Elf Premierminister hat die Monarchin kommen und gehen gesehen. Der erste war Churchill.

London. Es gilt als unhöflich, das Alter einer Dame zu erwähnen, aber bei der britischen Königin Elizabeth II. darf seit gestern eine Ausnahme gemacht werden: Seit 18 Uhr (MEZ) hat die 81 Jahre alte Monarchin ihre Ururgroßmutter, die legendäre Königin Victoria (1819-1901), als älteste Herrscherin in der Geschichte Großbritanniens überholt. Für den Thronrekord muss "Lillibet" allerdings noch etwas länger durchhalten: Erst am 9. September 2015 wäre die Regierungszeit Victorias eingeholt, die immerhin fast 64 Jahre an der Spitze des Empires thronte.

Victoria starb 1901 im Alter von 81 Jahren, sieben Monaten, vier Wochen und einem Tag. Diesen Meilenstein konnte die Queen nun hinter sich lassen. Feiern gab es aus diesem Anlass nicht - die Monarchin wollte den Tag mit ihrem Mann Prinz Philip (86) verbringen - wie alle anderen Tage ihrer 60 Ehejahre auch.

Aber innegehalten hat die Queen vielleicht doch angesichts ihres Rekordes. Immerhin elf Premierminister hat die Königin kommen und gehen sehen, der erste von ihnen war Sir Winston Churchill. Sie ist zudem die erste Königin, die mit einem in ihrer Amtszeit geborenen Premierminister regierte, nämlich Tony Blair (54). Trotz ihres Alters macht die Queen im Übrigen kaum Anstalten, einen Gang zurückzuschalten.
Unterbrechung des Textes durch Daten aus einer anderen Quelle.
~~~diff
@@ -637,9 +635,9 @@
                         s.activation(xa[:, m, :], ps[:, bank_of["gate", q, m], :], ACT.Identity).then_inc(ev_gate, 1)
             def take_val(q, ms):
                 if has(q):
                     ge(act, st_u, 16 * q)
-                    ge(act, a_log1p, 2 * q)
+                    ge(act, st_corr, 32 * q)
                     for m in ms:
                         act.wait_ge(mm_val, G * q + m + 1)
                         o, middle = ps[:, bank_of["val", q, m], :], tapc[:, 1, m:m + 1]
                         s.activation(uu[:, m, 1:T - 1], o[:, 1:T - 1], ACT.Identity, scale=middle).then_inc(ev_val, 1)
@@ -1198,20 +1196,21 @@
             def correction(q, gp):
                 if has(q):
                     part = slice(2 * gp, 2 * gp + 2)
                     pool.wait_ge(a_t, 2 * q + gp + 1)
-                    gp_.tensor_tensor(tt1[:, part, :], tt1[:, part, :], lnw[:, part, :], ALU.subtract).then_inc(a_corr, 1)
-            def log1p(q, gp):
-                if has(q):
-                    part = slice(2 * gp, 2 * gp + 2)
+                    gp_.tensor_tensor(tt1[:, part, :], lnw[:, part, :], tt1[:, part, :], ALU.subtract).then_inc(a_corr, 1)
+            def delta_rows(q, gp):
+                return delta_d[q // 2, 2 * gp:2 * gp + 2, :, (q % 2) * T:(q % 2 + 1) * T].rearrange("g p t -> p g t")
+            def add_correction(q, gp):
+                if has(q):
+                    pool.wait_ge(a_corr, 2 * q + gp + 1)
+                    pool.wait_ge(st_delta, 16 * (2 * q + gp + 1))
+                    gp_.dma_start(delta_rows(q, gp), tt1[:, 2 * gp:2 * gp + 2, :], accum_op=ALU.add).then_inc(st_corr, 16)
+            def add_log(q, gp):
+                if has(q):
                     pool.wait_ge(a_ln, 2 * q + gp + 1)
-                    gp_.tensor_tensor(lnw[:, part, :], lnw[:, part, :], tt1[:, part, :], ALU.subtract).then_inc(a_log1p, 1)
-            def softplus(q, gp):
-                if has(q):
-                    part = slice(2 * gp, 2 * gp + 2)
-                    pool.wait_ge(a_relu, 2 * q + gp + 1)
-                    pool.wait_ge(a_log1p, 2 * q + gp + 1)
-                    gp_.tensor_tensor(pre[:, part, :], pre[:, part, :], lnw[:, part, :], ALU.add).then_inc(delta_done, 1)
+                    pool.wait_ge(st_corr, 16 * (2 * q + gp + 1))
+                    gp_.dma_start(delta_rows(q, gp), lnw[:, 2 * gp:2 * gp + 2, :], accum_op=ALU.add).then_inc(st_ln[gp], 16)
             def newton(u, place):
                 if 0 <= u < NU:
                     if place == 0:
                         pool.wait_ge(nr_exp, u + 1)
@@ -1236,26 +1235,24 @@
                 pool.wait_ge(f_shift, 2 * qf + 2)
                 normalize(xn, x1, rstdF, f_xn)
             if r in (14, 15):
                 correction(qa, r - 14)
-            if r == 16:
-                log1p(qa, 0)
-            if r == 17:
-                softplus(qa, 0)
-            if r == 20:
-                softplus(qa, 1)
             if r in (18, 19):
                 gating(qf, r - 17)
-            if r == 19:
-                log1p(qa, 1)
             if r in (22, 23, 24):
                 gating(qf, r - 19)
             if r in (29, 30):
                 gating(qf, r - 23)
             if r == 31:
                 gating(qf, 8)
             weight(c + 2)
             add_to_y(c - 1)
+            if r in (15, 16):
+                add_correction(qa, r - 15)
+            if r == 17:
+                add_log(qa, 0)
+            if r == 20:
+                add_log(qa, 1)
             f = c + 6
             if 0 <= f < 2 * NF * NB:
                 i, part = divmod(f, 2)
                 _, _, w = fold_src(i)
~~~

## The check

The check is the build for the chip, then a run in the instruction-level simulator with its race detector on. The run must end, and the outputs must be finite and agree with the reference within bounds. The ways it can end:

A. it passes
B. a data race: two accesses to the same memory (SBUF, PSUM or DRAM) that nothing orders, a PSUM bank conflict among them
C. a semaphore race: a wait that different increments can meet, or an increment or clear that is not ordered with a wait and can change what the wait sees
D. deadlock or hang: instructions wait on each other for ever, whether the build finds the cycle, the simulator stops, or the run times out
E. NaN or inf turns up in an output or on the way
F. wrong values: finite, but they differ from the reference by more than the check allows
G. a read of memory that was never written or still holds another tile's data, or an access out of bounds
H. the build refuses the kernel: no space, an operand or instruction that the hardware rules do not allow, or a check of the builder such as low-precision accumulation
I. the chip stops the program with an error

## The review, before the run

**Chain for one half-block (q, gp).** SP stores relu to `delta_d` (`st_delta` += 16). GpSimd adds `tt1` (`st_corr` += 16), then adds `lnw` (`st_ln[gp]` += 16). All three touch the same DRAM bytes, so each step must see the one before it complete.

Im November reiste sie mit Prinz Philip zum Gipfel der Staats- und Regierungschefs der Commonwealth-Länder in Uganda. 425 offizielle Verpflichtungen nahm sie im vergangenen Jahr wahr.

"Selbst wenn man den medizinischen Fortschritt seit Victorias Zeiten berücksichtigt, ist es beachtlich", sagte der Historiker Peter Hennessy mit Blick auf die Leistungen der Queen. "Ich kenne keinen anderen Chef einer Institution, der sich über solch eine lange Zeit keine Fehler erlaubt hat." Elizabeth habe den Verlust von Großbritanniens Supermachtstatus würdevoll gemeistert. "Die Art und Weise, wie sie sich angepasst hat, ohne jedem Trend hinterherzulaufen, das ist die Gabe eines Genies", schwärmt der Professor für zeitgenössische britische Geschichte an der Universität London.

Trotz des noch immer randvollen Terminkalenders der Queen und trotz ihres hohen Ansehens in der Bevölkerung beginnt die Monarchin offenbar, die Zeit nach ihr vorzubereiten. So durfte Thronfolger Prinz Charles, immerhin auch schon 59 Jahre alt, seine Eltern im November erstmals zum Commonwealth-Gipfel begleiten, dem Zusammenschluss von 53 zumeist ehemaligen britischen Kolonien, deren Oberhaupt Elizabeth ist. Der Gedanke an Charles' Thronbesteigung dürfte der Queen heute weniger Sorgen bereiten als noch vor ein paar Jahren. Das Ansehen des Thronfolgers in Großbritannien hat sich in jüngster Zeit verbessert. Es ist ihm gelungen, seine zweite Ehefrau Camilla (60), mit der er noch während seiner ersten Ehe mit Prinzessin Diana ( 36) eine Affäre hatte, in die königliche Familie zu integrieren. Camilla selbst engagiert sich unaufdringlich für wohltätige Zwecke und hat allem Anschein nach ein gutes Verhältnis zu ihren Stiefsöhnen Prinz William (25) und Prinz Harry (23).

Die Briten werden dadurch langsam warm mit Camilla, die von Diana einst als "Rottweiler" verspottet worden war. Rund 28 Prozent wünschen sie sich mittlerweile sogar als Königin, wenn Charles das Zepter übernimmt. 2005 waren es gerade mal sieben Prozent. Insider glauben jedoch keineswegs, dass die Queen ihr Amt vorzeitig niederlegt. Zu schmerzhaft ist die Abdankung von Edward VIII. im Jahr 1936 in Erinnerung, die Elizabeths Vater auf den Thron brachte.